[Dataset records]
··········
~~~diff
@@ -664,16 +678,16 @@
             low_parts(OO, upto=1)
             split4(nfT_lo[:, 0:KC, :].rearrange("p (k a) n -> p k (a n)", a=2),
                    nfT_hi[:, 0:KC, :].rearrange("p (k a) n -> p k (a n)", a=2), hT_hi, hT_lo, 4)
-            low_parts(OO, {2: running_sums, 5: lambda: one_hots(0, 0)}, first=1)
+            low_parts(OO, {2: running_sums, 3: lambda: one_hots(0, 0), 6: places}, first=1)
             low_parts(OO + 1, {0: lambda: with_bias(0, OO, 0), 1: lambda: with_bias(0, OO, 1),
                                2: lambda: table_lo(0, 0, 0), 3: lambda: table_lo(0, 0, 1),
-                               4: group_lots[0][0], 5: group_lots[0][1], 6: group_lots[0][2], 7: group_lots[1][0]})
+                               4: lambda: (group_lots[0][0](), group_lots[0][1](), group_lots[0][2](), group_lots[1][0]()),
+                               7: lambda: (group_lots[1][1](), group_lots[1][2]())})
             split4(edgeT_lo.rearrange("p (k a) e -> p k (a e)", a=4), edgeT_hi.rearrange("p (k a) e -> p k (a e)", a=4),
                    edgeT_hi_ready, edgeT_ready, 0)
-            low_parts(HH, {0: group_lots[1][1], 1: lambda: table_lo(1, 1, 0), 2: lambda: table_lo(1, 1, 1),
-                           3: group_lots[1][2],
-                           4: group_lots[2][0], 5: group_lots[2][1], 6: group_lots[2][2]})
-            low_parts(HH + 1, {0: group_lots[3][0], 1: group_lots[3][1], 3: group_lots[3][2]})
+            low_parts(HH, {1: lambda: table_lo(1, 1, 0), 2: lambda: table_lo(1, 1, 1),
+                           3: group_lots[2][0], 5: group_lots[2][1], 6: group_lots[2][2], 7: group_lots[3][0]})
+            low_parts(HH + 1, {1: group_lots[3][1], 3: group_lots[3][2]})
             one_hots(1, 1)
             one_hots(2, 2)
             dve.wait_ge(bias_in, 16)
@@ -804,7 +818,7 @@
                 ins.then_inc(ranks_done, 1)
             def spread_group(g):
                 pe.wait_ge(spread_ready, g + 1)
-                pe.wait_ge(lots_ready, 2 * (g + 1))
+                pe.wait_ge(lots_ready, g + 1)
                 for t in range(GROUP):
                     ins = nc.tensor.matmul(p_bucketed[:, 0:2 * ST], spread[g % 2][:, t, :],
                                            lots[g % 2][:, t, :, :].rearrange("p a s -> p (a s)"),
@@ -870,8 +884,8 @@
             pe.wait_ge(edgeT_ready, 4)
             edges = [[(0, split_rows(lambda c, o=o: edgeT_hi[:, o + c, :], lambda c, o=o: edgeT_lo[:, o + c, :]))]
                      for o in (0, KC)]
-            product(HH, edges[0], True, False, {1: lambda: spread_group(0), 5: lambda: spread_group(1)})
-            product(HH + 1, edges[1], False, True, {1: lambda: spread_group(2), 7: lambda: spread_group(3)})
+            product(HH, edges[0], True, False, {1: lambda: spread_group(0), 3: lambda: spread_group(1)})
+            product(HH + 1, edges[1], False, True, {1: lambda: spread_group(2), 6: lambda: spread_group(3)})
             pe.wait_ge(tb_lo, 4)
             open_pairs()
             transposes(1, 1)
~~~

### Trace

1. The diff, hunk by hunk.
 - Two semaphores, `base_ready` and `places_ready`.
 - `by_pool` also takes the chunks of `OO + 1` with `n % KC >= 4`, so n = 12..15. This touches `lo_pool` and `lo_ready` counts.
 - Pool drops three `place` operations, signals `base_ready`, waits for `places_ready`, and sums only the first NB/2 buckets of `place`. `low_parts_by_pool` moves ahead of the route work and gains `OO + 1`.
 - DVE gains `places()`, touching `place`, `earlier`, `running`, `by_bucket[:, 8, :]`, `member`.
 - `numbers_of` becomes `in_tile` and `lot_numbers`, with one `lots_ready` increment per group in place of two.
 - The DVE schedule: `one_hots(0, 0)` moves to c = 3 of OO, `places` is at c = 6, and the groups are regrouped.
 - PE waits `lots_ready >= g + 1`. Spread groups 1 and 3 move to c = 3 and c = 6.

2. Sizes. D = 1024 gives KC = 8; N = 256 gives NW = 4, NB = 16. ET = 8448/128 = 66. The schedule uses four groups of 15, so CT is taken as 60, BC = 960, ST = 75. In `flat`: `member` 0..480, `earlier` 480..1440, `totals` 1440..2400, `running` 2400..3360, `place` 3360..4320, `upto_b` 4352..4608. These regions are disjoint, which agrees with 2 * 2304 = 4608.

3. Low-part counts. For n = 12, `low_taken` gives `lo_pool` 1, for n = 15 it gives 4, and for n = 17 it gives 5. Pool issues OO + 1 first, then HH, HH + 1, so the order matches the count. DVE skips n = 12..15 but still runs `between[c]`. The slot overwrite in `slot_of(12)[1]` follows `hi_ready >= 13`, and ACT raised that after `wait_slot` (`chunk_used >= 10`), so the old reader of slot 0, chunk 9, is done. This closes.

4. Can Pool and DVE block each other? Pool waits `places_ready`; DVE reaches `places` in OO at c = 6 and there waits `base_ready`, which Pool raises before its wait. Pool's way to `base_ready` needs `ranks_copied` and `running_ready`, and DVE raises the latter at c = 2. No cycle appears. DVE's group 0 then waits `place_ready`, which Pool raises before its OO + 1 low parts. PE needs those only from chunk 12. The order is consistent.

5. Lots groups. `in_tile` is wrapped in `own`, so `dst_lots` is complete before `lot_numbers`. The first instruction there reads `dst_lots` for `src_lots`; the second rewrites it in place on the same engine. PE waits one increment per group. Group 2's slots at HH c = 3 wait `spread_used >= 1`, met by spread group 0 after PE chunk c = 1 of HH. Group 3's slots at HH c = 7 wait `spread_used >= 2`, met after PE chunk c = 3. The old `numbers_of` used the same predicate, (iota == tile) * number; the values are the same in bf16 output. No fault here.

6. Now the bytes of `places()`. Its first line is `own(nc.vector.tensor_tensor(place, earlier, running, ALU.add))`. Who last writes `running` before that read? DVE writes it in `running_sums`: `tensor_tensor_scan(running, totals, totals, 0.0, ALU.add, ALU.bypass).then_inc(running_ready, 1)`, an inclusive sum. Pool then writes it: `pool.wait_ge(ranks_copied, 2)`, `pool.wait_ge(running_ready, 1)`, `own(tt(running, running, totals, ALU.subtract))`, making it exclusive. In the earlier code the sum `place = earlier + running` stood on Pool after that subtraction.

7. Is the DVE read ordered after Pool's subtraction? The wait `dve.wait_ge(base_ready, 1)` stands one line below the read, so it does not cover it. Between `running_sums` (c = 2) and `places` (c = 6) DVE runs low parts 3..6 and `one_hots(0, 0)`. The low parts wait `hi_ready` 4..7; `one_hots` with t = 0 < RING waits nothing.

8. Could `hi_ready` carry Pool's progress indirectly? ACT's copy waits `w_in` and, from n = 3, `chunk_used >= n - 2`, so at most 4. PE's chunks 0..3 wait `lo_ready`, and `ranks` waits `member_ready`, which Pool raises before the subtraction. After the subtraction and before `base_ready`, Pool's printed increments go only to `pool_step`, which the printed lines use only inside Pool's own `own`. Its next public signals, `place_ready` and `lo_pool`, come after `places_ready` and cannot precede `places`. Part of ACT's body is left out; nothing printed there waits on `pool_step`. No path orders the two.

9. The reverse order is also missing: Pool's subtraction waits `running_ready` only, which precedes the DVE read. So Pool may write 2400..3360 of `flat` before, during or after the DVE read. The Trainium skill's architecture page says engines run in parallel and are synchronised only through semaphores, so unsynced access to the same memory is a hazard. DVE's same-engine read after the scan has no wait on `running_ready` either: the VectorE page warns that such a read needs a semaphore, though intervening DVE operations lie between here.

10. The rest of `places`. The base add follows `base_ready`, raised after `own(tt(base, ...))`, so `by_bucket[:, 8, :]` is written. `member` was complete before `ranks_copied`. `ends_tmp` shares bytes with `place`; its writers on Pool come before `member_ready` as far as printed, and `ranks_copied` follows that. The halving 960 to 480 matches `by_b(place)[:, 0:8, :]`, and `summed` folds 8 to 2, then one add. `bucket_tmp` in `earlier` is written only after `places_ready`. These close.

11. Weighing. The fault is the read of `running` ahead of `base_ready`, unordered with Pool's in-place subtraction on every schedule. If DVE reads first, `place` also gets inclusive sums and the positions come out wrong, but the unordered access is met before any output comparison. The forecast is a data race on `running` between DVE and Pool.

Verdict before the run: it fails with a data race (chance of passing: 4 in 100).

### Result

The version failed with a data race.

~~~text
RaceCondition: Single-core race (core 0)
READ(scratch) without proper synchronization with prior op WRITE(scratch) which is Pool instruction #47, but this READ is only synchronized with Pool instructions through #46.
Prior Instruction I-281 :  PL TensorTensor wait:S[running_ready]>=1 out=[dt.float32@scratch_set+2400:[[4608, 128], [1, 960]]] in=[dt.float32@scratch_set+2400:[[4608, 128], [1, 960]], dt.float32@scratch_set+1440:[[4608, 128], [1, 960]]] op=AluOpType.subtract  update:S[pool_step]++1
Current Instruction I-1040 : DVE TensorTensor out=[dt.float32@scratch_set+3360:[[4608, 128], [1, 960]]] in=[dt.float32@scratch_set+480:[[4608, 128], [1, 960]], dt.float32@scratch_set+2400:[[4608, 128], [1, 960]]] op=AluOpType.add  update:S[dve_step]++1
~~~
··········
• [Your goal] Using the entries above, give back exactly the line containing "1. The diff, hunk by hunk.", the line containing "- Pool drops", and every line between them, and nothing else.

• [Result of the exercise]
1. The diff, hunk by hunk.
 - Two semaphores, `base_ready` and `places_ready`.
 - `by_pool` also takes the chunks of `OO + 1` with `n % KC >= 4`, so n = 12..15. This touches `lo_pool` and `lo_ready` counts.
 - Pool drops three `place` operations, signals `base_ready`, waits for `places_ready`, and sums only the first NB/2 buckets of `place`. `low_parts_by_pool` moves ahead of the route work and gains `OO + 1`.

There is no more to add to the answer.